### EXERCISE INSTRUCTIONS
Whenever a line of the data below holds the string "goes", copy that line.

### INPUT DATA
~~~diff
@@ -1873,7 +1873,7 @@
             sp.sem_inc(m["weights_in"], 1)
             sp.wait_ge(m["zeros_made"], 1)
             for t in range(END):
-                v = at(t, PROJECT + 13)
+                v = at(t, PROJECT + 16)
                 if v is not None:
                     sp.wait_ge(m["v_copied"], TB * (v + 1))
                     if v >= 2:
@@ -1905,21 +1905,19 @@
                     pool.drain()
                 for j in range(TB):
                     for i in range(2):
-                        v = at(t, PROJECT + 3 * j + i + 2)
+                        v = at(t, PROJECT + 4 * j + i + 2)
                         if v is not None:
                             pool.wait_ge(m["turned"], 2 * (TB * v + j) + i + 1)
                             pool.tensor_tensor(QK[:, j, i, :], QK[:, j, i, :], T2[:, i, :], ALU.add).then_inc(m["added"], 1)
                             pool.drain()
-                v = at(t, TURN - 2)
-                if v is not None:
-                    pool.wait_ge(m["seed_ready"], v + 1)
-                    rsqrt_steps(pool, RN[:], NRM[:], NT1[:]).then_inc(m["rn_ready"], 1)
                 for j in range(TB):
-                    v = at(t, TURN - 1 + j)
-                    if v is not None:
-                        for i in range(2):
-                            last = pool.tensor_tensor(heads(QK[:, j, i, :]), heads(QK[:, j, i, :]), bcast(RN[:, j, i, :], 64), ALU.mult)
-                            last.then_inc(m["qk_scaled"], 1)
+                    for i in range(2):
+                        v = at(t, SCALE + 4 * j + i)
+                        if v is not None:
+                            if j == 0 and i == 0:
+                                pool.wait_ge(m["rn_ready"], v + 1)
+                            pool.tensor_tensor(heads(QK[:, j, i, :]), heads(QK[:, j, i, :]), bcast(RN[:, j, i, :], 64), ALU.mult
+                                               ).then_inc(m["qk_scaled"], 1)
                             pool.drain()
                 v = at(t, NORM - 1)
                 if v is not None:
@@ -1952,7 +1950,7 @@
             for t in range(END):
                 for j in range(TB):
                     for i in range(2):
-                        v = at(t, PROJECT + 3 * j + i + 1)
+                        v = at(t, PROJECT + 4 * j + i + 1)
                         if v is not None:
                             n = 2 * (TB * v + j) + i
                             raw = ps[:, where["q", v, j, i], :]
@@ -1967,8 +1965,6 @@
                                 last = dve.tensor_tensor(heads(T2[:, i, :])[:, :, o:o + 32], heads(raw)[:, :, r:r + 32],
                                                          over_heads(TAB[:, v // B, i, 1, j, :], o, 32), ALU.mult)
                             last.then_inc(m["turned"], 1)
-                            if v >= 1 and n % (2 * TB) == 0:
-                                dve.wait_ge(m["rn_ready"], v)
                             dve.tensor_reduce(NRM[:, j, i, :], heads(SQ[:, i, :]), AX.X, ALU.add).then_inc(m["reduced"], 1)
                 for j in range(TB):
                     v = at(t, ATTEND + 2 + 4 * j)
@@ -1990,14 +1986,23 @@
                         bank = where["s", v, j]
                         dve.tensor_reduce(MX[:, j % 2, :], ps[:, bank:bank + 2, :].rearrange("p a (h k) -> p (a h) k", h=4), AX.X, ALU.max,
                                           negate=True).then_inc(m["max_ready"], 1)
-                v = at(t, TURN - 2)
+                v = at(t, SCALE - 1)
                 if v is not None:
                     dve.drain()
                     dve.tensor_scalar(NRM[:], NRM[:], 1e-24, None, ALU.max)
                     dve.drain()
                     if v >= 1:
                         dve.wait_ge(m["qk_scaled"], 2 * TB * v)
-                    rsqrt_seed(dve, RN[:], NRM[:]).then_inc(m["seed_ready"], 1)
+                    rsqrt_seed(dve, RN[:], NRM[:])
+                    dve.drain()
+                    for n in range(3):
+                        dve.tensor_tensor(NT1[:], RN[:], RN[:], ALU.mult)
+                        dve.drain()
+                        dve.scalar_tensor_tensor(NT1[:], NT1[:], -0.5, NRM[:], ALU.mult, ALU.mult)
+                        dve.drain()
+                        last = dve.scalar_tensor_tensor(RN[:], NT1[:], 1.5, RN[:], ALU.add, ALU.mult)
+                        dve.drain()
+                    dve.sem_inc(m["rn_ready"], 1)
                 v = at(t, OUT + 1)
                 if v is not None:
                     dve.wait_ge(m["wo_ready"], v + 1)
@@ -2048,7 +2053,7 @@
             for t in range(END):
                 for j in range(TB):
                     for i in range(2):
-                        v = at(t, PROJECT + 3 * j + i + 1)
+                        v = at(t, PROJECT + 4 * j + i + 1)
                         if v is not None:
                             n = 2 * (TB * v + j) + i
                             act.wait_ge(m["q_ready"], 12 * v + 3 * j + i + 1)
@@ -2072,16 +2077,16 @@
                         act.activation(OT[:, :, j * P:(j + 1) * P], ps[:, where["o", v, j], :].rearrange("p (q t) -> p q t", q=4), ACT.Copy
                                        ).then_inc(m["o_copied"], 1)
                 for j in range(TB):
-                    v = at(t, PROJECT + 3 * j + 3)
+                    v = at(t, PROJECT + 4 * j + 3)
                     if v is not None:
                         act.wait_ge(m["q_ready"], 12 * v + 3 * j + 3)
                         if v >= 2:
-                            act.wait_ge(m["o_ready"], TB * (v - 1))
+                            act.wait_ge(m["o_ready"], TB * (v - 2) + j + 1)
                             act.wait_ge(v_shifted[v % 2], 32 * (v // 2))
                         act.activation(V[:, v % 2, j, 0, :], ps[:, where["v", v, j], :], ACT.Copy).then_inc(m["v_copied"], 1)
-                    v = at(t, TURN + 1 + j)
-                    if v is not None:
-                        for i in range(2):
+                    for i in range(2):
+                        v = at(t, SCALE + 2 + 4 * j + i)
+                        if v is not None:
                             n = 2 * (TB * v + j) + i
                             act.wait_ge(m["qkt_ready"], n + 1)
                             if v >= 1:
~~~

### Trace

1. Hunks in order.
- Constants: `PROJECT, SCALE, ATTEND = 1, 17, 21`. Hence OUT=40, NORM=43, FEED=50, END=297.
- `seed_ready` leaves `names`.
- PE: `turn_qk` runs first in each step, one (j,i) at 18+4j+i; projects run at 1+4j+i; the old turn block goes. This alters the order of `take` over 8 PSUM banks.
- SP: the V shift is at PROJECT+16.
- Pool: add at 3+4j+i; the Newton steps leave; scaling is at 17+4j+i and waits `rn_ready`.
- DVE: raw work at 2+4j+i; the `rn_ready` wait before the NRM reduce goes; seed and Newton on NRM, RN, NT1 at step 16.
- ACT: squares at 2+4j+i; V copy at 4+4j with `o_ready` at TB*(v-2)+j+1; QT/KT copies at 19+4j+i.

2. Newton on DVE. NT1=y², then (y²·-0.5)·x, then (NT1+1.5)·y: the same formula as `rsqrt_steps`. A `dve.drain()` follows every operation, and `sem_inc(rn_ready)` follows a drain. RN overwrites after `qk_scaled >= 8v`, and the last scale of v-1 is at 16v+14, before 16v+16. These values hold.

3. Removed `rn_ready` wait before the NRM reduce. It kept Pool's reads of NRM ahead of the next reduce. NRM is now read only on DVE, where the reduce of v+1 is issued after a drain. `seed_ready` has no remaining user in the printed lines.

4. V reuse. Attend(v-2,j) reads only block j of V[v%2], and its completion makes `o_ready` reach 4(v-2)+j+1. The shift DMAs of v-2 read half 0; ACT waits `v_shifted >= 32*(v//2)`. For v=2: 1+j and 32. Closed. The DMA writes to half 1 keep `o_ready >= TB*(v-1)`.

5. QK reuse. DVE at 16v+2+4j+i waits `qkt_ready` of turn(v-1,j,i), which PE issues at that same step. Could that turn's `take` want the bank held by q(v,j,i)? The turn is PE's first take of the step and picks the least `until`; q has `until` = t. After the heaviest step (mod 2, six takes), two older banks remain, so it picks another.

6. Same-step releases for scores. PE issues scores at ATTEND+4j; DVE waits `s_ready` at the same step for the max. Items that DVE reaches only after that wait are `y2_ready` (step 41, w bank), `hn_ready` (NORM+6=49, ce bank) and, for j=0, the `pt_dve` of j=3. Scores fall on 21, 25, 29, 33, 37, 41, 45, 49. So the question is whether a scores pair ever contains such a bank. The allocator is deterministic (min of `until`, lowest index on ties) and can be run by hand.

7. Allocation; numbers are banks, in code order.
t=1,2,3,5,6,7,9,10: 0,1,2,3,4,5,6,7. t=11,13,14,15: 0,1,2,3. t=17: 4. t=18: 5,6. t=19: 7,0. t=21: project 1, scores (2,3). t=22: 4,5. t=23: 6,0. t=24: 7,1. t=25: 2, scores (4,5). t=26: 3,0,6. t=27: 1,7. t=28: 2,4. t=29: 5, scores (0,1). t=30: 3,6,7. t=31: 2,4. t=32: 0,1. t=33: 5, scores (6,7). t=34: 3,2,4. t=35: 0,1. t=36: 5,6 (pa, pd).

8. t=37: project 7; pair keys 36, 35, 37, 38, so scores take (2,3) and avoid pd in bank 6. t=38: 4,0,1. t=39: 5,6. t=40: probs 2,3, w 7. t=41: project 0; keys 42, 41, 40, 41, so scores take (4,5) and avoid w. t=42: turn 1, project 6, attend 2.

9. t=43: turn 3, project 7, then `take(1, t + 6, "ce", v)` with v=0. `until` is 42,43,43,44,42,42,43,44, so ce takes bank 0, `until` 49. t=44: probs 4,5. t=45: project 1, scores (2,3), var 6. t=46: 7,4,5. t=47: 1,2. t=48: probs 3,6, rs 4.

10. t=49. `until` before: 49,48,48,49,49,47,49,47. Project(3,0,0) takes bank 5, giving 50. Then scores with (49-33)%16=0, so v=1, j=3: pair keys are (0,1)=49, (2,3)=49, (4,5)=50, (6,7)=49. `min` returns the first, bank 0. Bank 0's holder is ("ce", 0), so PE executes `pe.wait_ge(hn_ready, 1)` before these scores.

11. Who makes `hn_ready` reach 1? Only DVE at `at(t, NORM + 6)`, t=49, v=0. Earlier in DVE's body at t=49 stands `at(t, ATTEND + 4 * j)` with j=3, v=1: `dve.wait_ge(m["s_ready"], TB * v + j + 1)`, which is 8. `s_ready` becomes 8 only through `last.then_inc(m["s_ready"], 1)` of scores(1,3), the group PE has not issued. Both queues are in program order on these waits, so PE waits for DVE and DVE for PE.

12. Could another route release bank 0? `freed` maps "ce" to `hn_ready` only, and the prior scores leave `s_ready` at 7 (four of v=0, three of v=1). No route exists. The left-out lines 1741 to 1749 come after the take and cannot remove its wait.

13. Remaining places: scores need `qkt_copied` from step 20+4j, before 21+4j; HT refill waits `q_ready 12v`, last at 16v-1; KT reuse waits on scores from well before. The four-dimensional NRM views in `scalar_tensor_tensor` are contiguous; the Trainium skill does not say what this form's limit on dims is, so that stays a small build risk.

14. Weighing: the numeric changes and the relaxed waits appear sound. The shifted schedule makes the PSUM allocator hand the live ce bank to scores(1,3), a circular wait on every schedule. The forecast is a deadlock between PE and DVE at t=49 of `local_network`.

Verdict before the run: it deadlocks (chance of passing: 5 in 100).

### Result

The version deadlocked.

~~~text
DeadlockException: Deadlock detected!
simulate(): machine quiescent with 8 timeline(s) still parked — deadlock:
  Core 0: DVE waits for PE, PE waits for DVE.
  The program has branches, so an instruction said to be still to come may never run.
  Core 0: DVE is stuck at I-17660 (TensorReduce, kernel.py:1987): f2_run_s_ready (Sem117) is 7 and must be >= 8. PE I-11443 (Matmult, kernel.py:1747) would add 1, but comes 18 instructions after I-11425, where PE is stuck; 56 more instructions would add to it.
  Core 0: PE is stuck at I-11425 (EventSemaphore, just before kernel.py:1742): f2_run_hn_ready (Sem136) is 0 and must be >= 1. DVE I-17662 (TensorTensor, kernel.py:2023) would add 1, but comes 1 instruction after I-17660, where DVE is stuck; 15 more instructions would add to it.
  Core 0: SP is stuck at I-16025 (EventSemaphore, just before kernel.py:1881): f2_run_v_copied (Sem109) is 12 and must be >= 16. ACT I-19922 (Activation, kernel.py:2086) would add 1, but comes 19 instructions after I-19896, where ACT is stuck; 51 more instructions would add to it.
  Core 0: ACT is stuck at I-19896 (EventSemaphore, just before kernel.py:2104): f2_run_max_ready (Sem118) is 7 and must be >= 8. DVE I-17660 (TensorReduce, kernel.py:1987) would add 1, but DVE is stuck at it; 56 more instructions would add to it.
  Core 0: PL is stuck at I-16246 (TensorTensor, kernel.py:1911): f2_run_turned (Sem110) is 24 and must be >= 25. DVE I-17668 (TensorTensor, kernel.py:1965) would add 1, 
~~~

### YOUR SOLUTION
- PE: `turn_qk` runs first in each step, one (j,i) at 18+4j+i; projects run at 1+4j+i; the old turn block goes. This alters the order of `take` over 8 PSUM banks.
- DVE: raw work at 2+4j+i; the `rn_ready` wait before the NRM reduce goes; seed and Newton on NRM, RN, NT1 at step 16.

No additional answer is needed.